■ EXERCISE INSTRUCTIONS: Whenever a line in the records below holds the string "tiles", copy it out.

■ Items from a data source:
****************
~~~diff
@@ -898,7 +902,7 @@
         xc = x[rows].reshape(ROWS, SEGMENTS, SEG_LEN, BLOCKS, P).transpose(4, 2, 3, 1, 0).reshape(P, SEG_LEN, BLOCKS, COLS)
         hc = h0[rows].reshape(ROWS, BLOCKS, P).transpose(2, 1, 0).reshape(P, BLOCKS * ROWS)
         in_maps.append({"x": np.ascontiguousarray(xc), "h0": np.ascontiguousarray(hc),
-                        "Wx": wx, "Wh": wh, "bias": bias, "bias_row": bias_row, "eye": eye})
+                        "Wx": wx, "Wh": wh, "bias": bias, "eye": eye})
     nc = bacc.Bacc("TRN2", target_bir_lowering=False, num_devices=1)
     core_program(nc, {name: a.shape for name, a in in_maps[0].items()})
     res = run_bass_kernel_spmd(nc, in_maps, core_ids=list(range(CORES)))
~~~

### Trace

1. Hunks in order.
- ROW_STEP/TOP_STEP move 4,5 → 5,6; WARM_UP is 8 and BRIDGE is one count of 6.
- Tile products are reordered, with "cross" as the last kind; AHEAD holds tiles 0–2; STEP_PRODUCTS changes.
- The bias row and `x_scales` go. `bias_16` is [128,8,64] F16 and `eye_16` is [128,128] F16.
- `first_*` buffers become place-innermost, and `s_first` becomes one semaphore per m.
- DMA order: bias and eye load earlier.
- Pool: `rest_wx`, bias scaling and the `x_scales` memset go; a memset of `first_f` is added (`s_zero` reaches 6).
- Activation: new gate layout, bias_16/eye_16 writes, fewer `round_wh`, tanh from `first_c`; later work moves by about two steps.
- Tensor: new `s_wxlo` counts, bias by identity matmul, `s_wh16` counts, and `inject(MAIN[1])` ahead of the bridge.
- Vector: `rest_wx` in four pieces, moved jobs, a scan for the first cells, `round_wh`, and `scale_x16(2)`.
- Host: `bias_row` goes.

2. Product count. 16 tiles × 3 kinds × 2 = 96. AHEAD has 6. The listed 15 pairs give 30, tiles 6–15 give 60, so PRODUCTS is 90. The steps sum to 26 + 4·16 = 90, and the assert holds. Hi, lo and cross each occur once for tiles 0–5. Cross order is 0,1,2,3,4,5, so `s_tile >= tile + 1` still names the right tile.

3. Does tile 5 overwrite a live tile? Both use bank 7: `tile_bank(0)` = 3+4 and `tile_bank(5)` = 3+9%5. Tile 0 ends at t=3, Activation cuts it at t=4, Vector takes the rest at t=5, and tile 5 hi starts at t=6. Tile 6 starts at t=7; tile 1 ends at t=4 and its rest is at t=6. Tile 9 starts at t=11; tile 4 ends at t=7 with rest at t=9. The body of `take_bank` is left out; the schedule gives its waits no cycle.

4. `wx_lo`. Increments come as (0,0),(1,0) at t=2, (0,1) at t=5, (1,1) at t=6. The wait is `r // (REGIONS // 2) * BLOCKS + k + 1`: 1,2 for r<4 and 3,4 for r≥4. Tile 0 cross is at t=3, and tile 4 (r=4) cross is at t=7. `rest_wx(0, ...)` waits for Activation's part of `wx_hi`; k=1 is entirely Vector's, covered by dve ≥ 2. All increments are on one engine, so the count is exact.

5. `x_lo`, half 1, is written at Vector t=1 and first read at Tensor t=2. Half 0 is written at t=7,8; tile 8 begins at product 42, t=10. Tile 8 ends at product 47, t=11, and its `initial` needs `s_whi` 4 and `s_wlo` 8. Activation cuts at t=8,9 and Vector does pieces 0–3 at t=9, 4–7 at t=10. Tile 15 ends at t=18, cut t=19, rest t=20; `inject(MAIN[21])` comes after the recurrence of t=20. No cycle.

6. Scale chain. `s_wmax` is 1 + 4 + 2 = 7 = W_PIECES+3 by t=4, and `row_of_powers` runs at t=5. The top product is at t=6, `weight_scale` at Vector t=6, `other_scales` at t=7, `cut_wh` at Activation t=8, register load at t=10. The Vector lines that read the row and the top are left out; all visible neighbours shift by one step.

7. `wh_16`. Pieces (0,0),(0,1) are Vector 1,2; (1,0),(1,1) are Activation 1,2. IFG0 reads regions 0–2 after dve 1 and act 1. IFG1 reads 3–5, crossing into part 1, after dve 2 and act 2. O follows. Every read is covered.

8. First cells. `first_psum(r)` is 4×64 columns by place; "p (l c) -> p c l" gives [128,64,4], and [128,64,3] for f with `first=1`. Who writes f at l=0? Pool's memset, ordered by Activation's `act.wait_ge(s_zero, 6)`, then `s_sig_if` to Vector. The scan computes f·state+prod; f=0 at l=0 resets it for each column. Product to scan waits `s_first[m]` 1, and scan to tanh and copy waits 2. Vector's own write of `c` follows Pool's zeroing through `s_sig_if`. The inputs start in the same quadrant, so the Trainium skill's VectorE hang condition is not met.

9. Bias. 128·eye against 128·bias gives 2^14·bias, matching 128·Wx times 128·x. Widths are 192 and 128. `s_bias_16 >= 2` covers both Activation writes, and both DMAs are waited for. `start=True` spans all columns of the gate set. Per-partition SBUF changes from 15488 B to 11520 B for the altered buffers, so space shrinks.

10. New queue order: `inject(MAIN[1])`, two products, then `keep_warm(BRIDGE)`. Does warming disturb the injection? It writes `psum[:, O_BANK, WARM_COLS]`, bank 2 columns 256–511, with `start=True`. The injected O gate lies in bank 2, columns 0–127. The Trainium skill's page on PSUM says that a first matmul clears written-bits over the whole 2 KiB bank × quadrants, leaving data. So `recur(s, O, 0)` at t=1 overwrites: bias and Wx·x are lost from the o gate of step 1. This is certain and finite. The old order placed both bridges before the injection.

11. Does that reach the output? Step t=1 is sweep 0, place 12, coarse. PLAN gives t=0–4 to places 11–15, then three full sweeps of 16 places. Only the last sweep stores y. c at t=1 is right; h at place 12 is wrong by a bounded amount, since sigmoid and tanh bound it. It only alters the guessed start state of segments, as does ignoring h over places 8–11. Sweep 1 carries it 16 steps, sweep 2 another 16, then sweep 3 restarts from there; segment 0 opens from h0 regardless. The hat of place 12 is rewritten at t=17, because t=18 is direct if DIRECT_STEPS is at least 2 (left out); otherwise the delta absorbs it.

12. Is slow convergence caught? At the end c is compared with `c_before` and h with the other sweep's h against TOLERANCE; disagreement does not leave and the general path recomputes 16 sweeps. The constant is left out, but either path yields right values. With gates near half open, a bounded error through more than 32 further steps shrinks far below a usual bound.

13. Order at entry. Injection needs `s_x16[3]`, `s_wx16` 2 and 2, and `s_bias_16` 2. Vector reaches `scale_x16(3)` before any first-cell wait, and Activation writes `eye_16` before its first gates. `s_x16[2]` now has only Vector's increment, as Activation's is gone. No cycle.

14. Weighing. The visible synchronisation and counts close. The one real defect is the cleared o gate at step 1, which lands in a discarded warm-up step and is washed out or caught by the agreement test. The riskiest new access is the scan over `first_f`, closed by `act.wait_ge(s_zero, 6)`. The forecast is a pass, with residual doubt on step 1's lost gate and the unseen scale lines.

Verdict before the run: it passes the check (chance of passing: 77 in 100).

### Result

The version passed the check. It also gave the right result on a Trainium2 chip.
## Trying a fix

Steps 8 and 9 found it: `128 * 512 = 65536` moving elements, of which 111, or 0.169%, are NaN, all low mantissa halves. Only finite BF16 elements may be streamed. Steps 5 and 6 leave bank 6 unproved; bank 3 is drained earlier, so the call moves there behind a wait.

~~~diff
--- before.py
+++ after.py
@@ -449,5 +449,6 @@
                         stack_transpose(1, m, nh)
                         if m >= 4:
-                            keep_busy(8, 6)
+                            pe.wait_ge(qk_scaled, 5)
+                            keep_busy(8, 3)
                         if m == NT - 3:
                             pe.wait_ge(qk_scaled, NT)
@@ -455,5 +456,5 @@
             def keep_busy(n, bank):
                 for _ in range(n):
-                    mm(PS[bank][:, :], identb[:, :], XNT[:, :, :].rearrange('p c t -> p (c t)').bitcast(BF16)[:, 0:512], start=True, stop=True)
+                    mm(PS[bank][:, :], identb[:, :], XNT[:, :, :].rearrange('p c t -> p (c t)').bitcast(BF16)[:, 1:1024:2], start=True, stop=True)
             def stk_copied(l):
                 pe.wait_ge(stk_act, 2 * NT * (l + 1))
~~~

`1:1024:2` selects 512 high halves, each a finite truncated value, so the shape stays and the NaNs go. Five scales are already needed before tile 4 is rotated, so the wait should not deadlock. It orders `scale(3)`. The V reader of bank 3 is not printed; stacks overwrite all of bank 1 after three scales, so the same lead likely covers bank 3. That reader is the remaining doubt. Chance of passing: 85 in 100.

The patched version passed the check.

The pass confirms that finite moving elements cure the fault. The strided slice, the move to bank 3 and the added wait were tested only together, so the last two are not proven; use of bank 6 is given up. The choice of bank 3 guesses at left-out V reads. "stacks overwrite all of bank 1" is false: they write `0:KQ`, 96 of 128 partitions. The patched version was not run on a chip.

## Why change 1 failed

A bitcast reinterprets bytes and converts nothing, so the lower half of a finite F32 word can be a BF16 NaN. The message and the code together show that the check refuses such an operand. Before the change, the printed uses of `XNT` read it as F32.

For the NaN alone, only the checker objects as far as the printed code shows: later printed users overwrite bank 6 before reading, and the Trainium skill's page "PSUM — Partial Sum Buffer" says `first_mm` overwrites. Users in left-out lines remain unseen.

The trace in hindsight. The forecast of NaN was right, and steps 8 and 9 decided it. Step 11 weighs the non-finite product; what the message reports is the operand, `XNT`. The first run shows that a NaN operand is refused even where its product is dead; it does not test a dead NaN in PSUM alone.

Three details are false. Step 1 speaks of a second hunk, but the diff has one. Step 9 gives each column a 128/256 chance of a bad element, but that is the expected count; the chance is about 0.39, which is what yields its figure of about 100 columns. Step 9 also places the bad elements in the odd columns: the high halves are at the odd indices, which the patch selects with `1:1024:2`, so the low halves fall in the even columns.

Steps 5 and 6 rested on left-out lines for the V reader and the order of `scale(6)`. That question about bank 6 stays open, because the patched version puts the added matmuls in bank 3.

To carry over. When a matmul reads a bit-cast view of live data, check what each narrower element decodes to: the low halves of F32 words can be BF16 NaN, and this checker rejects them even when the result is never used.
****************
■ COMPLETED TASK:
- Tile products are reordered, with "cross" as the last kind; AHEAD holds tiles 0–2; STEP_PRODUCTS changes.
2. Product count. 16 tiles × 3 kinds × 2 = 96. AHEAD has 6. The listed 15 pairs give 30, tiles 6–15 give 60, so PRODUCTS is 90. The steps sum to 26 + 4·16 = 90, and the assert holds. Hi, lo and cross each occur once for tiles 0–5. Cross order is 0,1,2,3,4,5, so `s_tile >= tile + 1` still names the right tile.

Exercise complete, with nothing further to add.